• WORK INSTRUCTION:
Which of the lines below mention the word "deltaBu"? Pull each one out.
"""
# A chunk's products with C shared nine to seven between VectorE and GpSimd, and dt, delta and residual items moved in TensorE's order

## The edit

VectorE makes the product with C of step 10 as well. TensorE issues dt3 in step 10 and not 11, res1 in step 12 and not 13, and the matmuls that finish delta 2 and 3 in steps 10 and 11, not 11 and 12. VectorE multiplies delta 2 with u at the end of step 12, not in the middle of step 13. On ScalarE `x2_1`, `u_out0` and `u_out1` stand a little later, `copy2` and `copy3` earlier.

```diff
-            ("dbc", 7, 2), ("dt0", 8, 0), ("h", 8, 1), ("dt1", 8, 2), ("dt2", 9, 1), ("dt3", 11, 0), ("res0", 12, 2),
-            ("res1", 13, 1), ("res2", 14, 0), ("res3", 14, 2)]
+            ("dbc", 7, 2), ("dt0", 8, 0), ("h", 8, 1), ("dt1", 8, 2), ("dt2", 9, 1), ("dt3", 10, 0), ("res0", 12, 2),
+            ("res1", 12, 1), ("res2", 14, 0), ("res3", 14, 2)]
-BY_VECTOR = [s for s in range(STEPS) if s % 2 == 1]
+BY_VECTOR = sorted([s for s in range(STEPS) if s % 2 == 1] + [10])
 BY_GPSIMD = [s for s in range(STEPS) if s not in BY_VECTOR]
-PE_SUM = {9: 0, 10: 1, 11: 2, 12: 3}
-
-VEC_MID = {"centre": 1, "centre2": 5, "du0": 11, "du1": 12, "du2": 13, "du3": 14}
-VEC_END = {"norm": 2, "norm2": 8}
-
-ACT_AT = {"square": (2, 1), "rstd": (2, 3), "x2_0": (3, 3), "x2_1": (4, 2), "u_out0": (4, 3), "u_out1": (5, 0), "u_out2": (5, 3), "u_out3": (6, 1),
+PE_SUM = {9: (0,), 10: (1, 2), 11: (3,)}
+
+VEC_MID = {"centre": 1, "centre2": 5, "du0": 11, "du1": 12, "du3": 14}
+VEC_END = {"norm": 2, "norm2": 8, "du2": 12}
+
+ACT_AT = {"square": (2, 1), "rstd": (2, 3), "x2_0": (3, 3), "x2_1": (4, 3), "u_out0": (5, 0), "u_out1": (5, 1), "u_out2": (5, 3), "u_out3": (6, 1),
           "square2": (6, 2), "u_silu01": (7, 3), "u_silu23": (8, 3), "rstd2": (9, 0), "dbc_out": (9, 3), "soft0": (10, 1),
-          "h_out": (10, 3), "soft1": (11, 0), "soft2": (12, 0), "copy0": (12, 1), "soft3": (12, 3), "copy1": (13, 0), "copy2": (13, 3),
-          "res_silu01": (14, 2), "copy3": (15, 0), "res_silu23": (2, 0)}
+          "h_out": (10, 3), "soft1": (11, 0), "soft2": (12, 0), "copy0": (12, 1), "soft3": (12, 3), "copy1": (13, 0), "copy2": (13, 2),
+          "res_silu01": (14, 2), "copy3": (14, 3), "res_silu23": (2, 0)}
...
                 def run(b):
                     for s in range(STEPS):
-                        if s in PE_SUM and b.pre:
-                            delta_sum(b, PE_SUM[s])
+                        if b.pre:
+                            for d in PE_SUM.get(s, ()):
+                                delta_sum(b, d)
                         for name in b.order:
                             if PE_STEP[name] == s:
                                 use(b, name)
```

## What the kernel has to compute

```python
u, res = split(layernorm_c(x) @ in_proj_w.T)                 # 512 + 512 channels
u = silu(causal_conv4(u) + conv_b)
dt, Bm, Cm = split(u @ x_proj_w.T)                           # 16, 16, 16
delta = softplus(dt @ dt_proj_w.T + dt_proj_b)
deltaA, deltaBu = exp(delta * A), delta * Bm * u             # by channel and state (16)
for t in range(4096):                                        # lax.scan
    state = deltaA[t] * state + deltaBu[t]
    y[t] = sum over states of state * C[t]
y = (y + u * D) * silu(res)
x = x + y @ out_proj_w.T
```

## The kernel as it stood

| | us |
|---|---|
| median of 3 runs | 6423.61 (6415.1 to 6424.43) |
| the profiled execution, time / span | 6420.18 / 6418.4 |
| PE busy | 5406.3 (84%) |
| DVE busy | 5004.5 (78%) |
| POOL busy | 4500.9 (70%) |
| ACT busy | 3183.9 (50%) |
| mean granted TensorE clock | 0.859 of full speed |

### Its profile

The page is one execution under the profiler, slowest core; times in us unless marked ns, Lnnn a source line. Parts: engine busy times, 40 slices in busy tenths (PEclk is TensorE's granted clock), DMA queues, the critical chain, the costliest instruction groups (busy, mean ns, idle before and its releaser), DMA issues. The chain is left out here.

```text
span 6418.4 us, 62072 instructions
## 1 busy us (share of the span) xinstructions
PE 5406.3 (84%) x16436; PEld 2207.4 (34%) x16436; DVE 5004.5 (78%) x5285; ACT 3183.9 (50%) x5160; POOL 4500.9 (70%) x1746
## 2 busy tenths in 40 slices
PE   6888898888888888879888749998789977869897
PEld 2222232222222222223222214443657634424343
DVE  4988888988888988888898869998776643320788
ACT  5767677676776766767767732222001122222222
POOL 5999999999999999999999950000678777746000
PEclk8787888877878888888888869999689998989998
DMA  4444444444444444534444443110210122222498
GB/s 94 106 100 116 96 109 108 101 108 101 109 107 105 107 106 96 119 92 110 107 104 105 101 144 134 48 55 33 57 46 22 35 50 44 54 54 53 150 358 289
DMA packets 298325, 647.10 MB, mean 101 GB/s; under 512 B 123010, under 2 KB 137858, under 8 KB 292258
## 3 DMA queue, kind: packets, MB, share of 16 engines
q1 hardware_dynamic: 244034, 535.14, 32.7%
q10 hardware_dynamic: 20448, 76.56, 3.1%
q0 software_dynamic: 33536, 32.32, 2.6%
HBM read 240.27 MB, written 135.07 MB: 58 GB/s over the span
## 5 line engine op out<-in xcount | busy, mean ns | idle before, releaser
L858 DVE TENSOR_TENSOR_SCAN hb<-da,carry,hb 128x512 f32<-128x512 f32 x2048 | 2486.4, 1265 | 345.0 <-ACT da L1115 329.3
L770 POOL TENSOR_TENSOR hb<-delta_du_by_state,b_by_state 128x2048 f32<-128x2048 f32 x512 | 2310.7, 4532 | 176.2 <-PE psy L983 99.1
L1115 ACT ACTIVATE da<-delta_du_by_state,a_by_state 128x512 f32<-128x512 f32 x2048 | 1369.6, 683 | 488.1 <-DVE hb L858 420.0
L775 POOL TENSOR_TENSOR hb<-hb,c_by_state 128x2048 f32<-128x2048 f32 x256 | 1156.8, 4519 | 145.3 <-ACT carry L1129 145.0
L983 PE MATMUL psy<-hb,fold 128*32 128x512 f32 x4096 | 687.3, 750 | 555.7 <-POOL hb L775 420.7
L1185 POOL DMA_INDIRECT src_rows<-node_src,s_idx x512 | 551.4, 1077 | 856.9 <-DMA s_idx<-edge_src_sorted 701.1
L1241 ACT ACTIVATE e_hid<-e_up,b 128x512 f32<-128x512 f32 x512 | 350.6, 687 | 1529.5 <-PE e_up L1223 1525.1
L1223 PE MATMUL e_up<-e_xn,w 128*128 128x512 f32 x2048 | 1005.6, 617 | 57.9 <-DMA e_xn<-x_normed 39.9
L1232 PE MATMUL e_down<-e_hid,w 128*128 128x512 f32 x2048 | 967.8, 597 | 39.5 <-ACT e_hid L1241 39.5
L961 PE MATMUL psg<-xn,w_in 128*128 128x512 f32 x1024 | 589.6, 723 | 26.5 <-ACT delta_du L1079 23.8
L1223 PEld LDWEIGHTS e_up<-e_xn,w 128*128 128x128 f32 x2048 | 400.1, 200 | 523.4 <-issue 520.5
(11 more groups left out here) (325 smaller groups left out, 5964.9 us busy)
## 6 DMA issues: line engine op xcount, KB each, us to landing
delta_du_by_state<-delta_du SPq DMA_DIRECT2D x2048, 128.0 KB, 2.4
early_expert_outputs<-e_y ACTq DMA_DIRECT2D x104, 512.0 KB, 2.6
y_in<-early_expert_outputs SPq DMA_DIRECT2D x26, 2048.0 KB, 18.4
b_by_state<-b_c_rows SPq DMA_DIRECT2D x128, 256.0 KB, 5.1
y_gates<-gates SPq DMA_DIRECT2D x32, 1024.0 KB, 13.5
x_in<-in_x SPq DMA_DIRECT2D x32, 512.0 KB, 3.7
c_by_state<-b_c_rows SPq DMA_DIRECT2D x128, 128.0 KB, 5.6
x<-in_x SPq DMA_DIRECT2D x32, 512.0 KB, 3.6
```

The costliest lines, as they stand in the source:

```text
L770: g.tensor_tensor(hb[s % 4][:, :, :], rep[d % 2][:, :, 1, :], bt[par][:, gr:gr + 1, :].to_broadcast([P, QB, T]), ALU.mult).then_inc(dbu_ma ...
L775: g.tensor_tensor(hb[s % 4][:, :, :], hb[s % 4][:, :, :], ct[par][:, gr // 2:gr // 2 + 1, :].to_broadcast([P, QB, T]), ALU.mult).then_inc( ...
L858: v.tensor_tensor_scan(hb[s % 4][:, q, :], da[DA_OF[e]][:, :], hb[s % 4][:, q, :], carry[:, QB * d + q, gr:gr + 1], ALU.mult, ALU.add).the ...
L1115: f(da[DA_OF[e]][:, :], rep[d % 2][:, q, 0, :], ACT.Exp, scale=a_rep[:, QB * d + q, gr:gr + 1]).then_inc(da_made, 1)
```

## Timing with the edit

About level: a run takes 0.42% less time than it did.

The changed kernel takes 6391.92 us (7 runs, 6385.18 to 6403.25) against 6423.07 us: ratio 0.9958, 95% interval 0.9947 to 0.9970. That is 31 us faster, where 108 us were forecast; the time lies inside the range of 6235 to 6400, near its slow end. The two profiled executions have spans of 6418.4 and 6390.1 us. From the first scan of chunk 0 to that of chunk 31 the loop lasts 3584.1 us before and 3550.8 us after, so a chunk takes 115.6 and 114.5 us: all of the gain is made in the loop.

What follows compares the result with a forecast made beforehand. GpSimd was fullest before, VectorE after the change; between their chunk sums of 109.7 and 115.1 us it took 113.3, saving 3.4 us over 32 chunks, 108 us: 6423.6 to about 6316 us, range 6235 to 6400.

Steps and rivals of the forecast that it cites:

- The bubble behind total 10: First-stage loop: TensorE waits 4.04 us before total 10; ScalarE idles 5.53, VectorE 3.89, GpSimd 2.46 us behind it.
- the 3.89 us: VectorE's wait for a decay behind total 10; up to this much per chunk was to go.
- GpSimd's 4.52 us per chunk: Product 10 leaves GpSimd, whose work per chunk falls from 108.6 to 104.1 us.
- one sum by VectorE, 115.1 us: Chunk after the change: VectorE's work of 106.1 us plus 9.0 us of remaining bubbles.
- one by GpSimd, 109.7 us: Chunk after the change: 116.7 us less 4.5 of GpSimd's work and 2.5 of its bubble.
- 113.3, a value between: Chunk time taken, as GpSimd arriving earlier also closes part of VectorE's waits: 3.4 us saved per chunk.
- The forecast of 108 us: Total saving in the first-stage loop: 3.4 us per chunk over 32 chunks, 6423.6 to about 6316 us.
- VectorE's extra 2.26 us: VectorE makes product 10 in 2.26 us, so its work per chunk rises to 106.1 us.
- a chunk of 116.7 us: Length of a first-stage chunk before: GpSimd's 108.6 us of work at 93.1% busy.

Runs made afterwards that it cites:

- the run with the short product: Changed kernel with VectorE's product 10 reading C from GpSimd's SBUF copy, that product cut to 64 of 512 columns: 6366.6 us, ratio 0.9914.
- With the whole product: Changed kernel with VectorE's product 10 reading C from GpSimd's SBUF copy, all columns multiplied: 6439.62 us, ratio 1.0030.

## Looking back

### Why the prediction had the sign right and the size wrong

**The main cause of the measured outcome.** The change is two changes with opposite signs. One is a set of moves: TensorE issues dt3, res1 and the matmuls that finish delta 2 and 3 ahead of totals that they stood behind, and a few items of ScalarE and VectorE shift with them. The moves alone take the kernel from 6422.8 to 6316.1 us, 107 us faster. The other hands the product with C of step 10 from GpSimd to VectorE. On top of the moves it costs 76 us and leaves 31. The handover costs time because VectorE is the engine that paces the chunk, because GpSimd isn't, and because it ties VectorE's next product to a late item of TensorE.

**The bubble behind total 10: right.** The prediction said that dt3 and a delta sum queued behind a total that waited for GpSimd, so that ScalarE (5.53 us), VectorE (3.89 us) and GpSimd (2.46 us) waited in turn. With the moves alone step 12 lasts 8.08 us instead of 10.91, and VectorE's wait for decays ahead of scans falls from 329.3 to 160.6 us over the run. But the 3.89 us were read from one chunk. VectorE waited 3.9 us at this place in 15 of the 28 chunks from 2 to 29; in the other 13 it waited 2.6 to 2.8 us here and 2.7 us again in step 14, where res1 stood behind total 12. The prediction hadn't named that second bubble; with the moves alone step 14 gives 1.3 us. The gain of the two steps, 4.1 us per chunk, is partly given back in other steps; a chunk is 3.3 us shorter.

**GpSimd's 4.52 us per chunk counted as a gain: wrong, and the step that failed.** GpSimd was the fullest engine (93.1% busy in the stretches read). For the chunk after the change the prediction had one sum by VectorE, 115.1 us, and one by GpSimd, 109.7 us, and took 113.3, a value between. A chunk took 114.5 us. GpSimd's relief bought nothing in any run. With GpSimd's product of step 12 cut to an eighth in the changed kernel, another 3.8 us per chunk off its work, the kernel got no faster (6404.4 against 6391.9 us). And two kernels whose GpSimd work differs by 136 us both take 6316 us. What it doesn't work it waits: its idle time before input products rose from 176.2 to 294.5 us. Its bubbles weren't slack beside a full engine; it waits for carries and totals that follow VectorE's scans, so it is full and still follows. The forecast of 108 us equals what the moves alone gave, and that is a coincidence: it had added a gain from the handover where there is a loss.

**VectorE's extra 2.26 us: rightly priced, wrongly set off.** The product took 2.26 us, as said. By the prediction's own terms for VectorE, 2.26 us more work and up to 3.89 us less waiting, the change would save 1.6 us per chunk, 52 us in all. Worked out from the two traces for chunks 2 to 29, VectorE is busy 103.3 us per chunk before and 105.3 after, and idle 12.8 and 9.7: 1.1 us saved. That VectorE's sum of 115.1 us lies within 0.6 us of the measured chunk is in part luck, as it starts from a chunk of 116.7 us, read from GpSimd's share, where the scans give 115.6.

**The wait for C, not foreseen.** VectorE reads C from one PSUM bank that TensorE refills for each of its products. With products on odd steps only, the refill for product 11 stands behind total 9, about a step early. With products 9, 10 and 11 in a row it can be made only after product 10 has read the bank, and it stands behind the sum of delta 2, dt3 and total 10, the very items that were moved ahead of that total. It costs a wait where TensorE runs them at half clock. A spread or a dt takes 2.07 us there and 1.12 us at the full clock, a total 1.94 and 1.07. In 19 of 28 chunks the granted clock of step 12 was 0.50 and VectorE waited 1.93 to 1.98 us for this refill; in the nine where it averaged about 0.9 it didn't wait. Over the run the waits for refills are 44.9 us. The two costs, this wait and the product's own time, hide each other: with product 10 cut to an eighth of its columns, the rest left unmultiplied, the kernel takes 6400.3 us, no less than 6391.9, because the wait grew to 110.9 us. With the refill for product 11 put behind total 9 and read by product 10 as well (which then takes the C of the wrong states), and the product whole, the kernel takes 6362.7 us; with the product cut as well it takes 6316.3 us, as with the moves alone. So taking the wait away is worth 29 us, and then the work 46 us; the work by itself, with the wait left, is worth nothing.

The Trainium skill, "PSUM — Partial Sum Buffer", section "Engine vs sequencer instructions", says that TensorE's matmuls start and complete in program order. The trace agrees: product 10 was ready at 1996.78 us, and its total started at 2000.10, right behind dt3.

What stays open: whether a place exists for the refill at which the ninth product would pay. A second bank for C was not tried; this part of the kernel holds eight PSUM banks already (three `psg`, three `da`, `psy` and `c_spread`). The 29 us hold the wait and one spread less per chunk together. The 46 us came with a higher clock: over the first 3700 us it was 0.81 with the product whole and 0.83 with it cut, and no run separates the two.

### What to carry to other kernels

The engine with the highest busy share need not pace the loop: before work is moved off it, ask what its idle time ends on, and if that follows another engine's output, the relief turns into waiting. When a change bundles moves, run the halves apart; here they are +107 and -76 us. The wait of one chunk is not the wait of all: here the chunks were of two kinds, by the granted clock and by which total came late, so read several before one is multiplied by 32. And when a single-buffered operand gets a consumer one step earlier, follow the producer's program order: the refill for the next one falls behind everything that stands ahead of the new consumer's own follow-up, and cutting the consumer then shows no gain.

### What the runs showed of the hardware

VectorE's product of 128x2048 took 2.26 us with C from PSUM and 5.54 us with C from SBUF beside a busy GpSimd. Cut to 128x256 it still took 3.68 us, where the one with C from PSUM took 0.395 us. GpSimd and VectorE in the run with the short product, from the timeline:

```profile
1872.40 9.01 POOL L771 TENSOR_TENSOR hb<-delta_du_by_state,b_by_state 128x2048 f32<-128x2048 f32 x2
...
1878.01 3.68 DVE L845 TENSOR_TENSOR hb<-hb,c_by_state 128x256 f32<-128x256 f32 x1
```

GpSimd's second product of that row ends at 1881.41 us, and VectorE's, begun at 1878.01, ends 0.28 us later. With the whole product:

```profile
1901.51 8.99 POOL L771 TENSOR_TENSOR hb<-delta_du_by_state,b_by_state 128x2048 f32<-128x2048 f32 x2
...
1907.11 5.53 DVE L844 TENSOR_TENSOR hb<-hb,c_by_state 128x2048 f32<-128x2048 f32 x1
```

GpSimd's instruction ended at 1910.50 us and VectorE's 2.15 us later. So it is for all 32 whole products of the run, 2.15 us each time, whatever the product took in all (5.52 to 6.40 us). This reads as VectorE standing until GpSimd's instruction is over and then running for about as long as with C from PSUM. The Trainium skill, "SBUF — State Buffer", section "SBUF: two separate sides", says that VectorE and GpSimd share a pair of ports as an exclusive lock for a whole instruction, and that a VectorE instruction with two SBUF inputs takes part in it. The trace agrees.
"""
• RESPONSE:
deltaA, deltaBu = exp(delta * A), delta * Bm * u             # by channel and state (16)
    state = deltaA[t] * state + deltaBu[t]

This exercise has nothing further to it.